=== Material for this exercise ===

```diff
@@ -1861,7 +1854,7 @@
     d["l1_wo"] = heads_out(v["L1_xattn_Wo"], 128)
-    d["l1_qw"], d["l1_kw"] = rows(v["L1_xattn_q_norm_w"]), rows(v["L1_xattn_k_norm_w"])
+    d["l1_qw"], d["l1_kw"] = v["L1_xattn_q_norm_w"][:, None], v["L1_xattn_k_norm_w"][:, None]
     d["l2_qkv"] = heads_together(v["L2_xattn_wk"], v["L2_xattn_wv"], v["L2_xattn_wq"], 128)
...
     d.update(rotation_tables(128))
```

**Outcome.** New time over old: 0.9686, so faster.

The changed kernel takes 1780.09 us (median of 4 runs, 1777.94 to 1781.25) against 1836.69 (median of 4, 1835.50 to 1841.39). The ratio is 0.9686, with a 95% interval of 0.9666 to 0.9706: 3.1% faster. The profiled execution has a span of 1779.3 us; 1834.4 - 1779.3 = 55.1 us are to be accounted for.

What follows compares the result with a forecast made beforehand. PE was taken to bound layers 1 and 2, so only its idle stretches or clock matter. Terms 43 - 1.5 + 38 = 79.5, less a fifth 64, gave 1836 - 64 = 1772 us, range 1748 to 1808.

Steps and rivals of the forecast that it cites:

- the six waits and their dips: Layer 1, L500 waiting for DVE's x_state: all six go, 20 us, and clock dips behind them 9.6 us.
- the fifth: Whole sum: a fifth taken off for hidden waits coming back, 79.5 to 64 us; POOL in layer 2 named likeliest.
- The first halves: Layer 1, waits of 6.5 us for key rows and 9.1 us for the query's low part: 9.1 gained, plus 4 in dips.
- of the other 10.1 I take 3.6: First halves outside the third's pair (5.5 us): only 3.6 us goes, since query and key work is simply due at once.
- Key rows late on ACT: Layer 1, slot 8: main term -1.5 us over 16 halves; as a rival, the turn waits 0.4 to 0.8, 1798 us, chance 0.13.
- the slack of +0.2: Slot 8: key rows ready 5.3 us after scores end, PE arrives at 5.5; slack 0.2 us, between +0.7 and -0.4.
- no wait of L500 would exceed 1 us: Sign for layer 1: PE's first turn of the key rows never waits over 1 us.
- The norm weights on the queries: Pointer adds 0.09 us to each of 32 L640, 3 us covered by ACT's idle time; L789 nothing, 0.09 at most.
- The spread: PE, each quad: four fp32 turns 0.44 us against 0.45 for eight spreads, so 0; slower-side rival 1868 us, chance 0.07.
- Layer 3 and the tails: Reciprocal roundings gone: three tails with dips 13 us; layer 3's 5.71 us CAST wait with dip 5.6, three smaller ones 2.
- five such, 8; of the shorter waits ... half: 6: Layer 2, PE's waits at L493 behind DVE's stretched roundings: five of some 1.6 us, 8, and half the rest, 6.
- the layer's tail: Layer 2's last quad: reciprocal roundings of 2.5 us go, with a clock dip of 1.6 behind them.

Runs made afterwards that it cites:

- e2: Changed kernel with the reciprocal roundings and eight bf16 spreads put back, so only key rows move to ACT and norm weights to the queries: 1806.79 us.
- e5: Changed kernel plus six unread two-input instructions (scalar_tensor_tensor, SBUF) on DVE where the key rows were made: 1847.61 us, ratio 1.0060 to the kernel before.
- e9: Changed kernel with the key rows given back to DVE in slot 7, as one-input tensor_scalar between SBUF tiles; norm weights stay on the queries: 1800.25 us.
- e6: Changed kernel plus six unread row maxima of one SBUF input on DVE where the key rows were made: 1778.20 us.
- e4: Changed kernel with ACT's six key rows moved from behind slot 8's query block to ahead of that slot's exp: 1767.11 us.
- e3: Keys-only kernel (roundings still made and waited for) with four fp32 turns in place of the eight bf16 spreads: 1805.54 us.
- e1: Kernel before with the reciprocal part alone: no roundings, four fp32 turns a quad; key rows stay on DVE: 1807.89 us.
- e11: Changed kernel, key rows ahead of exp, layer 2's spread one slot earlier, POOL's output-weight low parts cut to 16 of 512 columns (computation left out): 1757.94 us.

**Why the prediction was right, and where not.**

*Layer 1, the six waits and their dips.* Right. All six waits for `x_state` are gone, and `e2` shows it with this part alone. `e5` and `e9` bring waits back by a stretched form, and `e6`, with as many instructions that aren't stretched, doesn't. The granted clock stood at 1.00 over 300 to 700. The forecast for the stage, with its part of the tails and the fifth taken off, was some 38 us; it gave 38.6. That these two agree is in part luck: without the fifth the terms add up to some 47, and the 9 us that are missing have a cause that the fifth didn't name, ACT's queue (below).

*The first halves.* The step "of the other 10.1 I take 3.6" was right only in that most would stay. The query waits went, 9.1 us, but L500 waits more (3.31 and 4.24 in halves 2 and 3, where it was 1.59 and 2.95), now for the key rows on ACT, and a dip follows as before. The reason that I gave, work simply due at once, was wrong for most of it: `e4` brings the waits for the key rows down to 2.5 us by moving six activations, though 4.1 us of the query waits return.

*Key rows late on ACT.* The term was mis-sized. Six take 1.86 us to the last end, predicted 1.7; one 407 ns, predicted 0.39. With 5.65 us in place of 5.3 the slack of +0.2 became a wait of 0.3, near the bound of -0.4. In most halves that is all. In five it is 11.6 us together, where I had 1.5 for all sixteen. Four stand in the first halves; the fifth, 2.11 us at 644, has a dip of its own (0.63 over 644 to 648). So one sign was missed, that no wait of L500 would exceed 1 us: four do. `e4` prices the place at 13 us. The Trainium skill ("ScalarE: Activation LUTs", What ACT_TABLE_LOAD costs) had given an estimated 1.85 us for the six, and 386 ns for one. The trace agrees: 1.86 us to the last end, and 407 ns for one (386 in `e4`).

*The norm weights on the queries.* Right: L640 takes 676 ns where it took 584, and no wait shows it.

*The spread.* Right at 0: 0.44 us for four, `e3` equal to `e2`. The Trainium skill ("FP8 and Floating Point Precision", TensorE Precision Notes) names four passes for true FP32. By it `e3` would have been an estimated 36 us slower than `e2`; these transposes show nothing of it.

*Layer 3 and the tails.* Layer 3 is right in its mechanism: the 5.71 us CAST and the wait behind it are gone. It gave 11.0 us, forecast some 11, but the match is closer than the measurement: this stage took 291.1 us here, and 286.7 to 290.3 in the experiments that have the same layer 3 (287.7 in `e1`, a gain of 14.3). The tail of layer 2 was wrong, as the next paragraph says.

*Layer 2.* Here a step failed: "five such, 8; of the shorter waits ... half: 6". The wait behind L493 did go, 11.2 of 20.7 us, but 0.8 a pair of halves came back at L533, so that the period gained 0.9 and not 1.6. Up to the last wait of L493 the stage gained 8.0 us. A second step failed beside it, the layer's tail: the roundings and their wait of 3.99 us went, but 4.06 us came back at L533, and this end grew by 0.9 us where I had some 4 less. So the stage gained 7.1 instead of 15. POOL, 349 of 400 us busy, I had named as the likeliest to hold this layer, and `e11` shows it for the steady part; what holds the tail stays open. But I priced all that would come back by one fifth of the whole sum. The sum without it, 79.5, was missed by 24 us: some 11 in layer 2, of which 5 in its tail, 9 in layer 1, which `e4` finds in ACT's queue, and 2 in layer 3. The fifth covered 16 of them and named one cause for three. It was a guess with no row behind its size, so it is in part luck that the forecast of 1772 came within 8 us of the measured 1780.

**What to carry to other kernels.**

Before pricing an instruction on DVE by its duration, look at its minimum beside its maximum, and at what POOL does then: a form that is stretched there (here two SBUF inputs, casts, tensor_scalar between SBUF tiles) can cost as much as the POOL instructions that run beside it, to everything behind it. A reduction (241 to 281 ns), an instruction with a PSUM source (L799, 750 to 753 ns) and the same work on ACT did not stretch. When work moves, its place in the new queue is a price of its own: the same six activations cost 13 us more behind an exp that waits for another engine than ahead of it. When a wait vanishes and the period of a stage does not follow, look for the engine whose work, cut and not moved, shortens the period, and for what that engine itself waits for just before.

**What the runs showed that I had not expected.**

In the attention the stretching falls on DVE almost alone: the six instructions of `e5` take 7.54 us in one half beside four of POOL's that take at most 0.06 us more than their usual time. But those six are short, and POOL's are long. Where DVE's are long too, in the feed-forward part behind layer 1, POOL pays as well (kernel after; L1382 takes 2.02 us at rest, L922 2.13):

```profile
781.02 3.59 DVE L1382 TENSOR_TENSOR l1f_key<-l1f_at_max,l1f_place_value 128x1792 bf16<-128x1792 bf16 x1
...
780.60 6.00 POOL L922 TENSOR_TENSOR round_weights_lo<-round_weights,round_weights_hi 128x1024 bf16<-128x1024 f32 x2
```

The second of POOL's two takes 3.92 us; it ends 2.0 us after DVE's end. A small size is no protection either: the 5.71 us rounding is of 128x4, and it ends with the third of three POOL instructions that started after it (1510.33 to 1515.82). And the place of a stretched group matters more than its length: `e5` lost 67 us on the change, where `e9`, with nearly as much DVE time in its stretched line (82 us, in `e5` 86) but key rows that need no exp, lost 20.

===

Determine how many lines of the listing above include the word "exceed", then write only that number.

2